AUTOMATIC INTERACTION DETECTION

Abstract
INTRODUCTION Automatic Interaction Detection (AID) is a family of methods for handling regression-type data in a way that is almost free of the usual assumptions necessary to process the data using linear hypothesis methods. In AID, one has a dependent variable Y which one wishes to predict, and a vector of predictors X from which to predict Y. The predictors are all categorical (i.e. either nominal or ordinal), and generally take on only a few possible values. Interval predictors may be reduced to this form by grouping their possible values into classes, and then using the (ordinal) class variable as the predictor. Various different methods within the AID family have been devised for situations in which the dependent variable Y is: (a) a scalar interval variable, (b) a scalar nominal variable, (c) a vector of interval variables.
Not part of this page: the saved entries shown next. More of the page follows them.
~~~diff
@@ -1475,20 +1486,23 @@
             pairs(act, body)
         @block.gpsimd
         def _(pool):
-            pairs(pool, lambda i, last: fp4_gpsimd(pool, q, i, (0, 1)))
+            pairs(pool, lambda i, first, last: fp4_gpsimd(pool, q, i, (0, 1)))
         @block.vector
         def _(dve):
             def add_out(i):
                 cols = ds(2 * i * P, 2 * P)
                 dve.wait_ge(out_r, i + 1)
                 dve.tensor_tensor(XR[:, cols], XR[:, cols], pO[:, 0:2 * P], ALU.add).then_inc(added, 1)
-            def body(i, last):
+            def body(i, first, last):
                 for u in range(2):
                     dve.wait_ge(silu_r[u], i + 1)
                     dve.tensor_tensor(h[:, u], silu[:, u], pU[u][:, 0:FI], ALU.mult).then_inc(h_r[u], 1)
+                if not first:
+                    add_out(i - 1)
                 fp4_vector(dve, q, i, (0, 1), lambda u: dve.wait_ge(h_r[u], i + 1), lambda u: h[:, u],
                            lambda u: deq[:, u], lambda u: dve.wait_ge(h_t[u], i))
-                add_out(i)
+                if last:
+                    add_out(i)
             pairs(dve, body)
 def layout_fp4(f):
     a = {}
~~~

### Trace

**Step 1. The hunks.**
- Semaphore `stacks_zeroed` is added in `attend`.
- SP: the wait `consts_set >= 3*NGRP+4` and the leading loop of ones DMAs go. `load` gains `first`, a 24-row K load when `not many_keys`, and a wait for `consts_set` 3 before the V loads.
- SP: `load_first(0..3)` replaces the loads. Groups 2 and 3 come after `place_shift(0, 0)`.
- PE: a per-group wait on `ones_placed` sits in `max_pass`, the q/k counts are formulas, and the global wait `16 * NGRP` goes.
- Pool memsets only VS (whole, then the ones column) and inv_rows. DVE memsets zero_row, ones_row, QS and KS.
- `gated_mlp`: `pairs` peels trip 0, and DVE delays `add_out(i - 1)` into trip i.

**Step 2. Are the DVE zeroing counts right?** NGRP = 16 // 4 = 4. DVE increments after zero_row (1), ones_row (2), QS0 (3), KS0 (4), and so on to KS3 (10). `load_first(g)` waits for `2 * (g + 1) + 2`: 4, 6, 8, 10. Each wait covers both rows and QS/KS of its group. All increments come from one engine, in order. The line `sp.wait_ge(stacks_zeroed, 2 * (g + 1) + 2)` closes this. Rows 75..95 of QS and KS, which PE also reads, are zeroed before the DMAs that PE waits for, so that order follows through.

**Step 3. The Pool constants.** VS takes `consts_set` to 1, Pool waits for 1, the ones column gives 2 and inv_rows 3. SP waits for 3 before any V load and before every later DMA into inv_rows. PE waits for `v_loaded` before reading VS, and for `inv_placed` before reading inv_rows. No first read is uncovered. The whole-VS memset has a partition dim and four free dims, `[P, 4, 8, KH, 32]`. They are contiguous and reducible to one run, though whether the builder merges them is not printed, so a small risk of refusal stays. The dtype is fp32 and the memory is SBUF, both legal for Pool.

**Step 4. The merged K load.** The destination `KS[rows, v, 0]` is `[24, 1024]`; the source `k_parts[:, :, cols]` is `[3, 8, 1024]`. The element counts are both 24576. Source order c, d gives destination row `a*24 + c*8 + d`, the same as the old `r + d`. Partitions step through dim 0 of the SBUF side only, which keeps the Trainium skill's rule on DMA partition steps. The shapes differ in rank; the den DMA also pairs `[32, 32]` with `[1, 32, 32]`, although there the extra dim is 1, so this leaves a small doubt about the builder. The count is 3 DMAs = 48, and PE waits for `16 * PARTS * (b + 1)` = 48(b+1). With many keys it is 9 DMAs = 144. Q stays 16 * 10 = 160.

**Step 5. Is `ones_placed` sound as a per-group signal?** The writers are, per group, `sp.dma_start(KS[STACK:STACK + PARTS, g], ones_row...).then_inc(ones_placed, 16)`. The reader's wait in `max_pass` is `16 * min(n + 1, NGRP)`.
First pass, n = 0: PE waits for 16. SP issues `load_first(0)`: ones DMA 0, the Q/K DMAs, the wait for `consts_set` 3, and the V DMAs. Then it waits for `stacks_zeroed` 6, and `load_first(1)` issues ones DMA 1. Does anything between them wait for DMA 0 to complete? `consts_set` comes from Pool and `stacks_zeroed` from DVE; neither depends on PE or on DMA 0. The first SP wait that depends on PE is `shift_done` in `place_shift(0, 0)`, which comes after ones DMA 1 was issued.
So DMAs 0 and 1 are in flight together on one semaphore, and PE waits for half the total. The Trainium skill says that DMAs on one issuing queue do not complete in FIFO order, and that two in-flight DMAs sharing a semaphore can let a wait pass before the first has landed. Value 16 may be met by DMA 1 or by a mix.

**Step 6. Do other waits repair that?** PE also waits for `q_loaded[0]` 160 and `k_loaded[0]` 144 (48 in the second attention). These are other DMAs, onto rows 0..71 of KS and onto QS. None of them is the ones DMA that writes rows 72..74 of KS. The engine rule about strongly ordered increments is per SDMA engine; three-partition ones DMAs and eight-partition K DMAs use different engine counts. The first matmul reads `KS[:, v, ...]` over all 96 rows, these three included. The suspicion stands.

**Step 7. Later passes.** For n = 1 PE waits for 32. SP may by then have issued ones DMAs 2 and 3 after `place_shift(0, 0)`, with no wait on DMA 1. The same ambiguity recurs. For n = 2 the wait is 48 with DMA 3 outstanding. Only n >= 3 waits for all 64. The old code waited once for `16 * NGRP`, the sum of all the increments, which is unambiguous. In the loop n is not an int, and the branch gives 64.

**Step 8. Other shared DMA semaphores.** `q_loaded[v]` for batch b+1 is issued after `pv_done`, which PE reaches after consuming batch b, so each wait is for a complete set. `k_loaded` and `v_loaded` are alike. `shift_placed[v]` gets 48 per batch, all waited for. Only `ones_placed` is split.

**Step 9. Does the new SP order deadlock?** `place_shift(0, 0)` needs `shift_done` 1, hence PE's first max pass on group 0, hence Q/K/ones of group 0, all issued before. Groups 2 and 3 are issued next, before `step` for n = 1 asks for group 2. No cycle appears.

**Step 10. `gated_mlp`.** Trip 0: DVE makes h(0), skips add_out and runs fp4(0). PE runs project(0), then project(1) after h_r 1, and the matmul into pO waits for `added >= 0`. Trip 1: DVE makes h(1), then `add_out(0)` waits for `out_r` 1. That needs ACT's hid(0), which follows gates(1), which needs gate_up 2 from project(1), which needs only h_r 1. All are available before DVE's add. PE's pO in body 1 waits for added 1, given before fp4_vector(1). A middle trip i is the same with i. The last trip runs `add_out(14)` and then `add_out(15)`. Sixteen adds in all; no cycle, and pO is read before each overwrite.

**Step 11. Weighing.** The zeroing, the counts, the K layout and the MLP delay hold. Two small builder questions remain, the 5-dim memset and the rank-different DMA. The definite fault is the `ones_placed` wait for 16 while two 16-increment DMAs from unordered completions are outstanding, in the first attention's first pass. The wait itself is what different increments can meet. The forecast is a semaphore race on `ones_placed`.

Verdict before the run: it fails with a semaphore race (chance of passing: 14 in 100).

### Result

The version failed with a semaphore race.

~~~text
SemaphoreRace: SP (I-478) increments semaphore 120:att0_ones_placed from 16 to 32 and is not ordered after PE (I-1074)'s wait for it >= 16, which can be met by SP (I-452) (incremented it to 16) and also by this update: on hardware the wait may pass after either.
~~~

Other possibilities such as an ordinal Y or a vector of nominal Y are easy to fit into the general conceptual framework of AID. The name AID suggests that the function of the technique is to discover whether the linear hypothesis model predicting Y from X contains only main effects, or whether interactions also occur. This is indeed one of the things that AID can do, but it has a number of other uses as well, which we consider overshadow this use in importance. Before going into a detailed study of the aims and methods of AID, it may help to consider a simple example.